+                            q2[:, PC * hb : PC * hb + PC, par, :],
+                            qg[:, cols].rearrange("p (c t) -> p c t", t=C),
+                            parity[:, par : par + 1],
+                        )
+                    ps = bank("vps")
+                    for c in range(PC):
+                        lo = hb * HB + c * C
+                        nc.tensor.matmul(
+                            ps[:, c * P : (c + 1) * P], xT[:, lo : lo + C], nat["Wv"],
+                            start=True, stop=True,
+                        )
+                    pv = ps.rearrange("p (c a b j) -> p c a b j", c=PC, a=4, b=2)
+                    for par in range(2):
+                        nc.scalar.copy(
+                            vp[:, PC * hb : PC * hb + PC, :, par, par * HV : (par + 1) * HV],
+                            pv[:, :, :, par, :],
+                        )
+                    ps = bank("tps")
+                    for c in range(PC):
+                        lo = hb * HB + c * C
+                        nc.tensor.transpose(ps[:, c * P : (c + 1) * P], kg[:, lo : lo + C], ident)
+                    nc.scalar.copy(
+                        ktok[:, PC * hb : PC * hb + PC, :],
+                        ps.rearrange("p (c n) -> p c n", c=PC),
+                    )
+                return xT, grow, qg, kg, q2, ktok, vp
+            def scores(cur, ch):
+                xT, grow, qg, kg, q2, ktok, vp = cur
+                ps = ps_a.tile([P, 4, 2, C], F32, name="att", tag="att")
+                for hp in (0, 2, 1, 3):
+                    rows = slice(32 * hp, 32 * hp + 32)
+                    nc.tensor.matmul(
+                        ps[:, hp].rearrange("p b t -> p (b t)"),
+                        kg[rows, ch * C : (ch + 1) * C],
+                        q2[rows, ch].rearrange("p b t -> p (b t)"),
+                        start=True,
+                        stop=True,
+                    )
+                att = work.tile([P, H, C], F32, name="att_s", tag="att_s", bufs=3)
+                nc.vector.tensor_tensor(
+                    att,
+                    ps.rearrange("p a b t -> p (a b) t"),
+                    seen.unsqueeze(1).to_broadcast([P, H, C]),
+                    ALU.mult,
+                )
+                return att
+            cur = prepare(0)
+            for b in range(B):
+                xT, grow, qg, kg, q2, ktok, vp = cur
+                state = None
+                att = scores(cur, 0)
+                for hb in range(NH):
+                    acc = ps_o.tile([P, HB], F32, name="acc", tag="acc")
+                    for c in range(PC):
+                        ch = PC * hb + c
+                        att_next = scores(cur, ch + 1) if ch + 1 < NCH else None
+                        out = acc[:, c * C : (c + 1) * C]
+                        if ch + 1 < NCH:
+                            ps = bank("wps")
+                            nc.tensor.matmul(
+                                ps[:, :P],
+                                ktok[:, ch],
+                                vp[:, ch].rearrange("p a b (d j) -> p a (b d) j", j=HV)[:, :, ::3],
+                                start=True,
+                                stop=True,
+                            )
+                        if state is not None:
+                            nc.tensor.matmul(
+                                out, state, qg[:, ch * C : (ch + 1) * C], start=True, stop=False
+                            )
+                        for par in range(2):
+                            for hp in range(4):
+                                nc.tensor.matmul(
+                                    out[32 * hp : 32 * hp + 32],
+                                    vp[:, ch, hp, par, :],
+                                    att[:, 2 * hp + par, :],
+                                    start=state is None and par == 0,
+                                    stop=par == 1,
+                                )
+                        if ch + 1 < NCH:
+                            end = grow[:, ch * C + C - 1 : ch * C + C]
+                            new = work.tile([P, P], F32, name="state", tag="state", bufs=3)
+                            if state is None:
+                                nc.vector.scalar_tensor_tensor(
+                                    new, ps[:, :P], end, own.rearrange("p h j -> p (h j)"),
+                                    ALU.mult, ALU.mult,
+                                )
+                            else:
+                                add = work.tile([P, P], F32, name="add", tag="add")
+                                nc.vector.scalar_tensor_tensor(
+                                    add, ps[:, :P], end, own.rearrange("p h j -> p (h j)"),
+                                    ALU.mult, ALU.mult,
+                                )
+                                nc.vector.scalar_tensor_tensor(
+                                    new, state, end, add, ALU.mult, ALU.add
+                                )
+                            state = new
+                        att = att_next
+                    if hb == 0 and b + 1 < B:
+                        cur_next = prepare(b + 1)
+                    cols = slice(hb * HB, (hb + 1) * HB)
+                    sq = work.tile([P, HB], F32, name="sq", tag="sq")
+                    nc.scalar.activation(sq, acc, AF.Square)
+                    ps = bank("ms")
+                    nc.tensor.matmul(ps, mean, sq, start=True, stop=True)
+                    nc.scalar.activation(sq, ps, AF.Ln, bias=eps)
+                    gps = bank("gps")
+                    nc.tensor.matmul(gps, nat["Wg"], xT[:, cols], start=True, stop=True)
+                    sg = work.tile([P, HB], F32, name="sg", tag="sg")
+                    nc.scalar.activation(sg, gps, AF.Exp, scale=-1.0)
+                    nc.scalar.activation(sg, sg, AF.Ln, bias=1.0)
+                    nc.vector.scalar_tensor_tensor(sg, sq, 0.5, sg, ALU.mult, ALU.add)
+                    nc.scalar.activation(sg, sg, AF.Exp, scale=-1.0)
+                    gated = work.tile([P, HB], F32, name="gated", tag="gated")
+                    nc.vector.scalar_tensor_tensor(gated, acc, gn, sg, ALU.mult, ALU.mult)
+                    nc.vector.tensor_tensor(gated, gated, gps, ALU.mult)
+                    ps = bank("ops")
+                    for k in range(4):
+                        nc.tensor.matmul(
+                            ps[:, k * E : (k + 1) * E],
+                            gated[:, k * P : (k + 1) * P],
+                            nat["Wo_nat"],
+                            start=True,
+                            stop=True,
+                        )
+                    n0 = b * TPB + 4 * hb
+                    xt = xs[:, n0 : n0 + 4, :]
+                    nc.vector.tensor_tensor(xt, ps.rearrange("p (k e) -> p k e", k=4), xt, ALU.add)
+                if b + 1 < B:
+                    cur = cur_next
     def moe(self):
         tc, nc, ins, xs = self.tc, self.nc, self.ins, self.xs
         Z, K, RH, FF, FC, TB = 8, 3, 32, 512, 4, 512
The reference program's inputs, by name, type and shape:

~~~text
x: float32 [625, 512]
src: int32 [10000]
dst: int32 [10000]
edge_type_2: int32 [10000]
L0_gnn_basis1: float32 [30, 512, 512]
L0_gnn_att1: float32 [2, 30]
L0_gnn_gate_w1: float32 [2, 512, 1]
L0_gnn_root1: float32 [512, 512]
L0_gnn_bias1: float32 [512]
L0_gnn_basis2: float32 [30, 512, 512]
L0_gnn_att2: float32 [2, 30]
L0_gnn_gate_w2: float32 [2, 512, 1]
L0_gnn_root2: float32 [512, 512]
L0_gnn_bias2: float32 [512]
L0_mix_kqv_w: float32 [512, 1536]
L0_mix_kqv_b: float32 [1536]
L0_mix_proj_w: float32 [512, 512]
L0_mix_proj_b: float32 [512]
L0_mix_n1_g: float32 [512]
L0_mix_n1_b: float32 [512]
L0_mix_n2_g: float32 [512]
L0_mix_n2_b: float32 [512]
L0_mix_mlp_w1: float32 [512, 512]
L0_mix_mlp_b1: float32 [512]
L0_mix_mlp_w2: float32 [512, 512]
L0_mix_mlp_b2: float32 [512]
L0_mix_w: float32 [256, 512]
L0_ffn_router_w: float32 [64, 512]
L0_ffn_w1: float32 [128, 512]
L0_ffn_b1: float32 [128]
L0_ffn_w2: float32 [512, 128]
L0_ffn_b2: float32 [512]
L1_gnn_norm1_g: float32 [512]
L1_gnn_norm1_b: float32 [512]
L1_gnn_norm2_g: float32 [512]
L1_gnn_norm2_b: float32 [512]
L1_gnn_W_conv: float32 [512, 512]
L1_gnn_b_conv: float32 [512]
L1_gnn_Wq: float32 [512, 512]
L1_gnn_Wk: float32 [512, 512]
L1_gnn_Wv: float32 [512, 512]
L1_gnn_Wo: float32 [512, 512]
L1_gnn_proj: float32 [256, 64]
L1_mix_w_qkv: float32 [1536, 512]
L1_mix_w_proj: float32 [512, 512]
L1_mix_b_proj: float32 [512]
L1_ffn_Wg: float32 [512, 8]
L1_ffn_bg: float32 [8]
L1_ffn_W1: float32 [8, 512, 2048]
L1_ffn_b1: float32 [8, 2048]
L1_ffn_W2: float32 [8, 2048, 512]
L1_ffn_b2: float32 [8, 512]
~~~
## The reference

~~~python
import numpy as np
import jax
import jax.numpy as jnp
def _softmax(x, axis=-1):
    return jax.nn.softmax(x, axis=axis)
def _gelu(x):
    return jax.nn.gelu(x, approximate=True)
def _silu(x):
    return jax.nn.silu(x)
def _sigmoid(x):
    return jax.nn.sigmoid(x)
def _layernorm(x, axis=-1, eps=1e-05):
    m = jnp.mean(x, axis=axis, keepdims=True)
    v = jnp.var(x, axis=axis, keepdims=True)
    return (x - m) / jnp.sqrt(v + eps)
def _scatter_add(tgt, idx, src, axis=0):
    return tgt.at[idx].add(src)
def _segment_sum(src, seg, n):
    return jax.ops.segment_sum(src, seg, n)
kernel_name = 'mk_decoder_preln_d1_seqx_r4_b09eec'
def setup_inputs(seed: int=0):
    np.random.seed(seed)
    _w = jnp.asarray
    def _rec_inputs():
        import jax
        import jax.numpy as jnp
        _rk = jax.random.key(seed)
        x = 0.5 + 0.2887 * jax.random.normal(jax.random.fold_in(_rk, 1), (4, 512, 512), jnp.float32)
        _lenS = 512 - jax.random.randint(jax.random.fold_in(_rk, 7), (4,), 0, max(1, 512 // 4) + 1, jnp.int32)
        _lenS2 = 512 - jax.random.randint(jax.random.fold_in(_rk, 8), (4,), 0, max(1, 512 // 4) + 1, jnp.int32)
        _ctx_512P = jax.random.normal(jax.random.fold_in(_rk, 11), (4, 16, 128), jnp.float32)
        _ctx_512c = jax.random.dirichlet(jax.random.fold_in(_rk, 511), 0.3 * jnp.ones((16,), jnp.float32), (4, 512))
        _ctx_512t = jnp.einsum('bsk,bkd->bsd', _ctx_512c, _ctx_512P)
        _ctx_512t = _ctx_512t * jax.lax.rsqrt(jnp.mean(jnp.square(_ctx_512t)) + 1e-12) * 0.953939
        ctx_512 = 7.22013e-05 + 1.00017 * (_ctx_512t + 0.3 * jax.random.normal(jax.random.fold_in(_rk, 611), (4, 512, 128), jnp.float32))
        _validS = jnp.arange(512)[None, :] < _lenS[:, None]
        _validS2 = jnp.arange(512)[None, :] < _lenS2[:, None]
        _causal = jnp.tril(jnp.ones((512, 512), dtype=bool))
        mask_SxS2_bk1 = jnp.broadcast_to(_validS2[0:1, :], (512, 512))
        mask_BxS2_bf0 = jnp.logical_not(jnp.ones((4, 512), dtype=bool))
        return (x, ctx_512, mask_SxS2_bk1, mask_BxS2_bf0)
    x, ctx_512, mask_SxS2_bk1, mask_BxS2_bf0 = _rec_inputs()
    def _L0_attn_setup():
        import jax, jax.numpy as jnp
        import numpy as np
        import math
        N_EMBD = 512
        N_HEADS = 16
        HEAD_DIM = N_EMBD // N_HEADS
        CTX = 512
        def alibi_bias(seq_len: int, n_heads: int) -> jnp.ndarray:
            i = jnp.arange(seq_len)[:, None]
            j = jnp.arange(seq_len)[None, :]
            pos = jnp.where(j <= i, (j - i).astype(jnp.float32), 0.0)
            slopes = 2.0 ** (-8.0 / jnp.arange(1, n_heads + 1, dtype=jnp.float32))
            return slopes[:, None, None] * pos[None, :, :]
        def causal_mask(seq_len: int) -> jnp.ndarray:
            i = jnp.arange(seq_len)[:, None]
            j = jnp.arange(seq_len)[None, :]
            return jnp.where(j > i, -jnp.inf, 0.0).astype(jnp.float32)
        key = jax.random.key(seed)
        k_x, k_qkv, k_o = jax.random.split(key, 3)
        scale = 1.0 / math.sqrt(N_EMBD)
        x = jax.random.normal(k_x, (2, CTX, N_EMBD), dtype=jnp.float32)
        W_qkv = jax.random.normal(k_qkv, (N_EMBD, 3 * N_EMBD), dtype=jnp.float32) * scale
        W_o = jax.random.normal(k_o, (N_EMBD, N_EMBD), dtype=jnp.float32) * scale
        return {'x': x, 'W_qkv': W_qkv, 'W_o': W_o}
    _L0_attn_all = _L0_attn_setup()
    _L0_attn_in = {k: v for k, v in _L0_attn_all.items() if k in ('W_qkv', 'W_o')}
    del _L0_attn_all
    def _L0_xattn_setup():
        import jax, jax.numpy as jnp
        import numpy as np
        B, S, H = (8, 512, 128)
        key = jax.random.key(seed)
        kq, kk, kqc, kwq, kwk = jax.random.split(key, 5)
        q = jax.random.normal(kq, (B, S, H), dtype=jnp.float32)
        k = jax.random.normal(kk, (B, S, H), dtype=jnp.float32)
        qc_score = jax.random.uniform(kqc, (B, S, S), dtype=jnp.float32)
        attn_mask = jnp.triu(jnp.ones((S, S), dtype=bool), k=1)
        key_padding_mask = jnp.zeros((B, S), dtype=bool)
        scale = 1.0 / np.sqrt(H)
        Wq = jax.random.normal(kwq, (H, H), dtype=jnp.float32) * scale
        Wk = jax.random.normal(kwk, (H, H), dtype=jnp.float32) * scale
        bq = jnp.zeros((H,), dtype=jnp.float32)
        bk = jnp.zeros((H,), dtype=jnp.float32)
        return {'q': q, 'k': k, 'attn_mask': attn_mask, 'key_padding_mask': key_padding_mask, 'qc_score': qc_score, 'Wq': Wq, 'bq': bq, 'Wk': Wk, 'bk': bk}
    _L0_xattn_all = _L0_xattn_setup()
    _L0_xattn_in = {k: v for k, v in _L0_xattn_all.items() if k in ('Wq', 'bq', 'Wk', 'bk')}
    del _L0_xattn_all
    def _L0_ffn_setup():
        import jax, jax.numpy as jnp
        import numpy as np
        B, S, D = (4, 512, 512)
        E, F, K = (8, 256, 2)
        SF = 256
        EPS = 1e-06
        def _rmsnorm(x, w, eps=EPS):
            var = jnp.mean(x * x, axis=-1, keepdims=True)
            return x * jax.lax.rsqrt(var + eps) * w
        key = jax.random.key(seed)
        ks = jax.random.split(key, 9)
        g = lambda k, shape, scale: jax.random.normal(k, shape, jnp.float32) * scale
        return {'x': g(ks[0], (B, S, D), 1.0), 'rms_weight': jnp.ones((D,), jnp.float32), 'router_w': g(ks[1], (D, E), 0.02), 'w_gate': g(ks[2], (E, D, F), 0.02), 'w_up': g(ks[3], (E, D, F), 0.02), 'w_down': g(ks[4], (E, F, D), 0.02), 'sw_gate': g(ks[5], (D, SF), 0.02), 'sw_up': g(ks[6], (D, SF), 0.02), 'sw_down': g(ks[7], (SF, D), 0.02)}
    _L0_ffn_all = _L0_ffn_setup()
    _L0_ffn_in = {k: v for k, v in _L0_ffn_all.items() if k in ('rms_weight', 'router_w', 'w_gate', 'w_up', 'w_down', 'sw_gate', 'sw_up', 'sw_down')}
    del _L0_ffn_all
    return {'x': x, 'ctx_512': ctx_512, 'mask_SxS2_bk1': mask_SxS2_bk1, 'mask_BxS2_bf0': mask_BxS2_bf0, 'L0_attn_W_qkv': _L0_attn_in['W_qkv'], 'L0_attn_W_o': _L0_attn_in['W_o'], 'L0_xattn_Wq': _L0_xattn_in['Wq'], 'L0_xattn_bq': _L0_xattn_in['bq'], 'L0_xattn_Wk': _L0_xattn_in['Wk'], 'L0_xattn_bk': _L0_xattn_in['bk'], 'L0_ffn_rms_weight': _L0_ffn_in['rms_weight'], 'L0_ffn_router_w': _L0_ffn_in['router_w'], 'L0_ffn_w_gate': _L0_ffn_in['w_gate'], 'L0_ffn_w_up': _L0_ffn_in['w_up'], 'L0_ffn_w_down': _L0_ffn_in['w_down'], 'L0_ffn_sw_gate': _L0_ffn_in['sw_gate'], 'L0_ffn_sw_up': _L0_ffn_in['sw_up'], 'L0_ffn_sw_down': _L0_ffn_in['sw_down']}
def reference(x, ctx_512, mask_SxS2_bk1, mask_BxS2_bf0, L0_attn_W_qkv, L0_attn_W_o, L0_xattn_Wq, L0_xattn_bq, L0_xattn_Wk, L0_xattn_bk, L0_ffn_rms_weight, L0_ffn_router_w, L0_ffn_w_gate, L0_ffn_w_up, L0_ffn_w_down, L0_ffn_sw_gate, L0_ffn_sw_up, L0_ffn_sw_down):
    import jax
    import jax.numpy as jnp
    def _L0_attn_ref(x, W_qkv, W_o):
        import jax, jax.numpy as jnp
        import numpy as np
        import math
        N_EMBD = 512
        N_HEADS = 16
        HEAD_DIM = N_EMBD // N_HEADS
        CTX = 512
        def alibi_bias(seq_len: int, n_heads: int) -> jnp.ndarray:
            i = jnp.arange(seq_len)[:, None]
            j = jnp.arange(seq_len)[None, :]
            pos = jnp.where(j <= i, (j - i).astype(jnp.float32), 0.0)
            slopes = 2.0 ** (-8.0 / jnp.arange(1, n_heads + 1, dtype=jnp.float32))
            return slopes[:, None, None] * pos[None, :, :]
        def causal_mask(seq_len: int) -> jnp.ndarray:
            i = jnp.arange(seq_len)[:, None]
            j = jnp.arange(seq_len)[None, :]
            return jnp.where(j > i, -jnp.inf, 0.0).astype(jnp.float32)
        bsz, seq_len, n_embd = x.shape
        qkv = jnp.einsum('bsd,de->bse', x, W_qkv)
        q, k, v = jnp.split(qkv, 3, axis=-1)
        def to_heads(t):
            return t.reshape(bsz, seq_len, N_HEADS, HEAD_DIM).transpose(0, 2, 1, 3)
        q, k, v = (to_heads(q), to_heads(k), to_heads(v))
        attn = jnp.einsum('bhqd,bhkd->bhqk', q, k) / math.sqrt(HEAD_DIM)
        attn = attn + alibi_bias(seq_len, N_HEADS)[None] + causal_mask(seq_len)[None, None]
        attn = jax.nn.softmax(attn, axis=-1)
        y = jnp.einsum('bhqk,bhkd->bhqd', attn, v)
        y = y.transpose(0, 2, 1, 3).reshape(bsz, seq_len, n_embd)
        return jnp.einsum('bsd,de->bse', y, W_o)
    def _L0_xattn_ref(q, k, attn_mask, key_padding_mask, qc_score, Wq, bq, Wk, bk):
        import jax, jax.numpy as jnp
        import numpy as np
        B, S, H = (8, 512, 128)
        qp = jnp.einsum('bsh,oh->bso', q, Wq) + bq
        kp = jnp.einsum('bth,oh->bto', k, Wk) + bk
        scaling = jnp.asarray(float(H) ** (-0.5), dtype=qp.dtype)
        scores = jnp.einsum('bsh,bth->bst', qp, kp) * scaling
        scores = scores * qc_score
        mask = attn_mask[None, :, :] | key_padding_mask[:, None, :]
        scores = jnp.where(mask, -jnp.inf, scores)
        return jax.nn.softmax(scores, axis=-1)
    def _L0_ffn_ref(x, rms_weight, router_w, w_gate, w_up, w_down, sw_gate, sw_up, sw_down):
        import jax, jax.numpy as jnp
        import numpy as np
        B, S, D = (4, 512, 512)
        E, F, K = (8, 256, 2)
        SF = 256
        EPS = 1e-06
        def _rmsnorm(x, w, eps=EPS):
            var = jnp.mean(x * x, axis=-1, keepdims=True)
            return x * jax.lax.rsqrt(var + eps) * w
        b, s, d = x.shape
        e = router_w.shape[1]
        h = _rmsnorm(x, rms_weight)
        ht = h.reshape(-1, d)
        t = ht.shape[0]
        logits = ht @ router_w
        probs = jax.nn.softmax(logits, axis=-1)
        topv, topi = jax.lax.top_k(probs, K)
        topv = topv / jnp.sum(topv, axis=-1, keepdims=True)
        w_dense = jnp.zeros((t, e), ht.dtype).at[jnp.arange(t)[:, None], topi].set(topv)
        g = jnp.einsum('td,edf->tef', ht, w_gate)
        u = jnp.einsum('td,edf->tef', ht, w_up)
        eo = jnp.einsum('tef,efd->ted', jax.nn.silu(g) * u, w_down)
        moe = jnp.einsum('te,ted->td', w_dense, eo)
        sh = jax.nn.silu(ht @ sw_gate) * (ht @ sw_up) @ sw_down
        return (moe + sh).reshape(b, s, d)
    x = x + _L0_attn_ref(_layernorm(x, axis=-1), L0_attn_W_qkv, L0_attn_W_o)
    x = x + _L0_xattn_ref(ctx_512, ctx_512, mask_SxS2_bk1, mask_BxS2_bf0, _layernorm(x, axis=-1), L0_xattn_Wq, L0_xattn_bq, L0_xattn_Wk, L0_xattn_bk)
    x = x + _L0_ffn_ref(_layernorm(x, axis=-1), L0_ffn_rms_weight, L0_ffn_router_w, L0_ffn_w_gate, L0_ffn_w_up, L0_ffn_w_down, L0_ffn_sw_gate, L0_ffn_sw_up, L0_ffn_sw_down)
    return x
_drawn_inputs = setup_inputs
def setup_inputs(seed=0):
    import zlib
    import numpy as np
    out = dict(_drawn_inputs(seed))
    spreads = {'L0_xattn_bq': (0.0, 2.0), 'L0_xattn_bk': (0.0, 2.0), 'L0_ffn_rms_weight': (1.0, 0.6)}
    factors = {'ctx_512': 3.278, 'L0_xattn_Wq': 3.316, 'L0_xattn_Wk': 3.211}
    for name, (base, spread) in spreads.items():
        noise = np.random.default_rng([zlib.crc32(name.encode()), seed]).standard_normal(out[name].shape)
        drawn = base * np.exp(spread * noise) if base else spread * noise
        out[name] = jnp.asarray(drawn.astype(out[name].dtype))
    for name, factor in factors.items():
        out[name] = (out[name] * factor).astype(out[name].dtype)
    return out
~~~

______________________________

_REQUIRED WORK_. Of the entries above, repeat exactly the lines between the line with "L0_mix_proj_w: float32 [512, 512]" and the line with "L0_mix_mlp_b2: float32 [512]", inclusive, and no others.

_EXERCISE RESULT_.
L0_mix_proj_w: float32 [512, 512]
L0_mix_proj_b: float32 [512]
L0_mix_n1_g: float32 [512]
L0_mix_n1_b: float32 [512]
L0_mix_n2_g: float32 [512]
L0_mix_n2_b: float32 [512]
L0_mix_mlp_w1: float32 [512, 512]
L0_mix_mlp_b1: float32 [512]
L0_mix_mlp_w2: float32 [512, 512]
L0_mix_mlp_b2: float32 [512]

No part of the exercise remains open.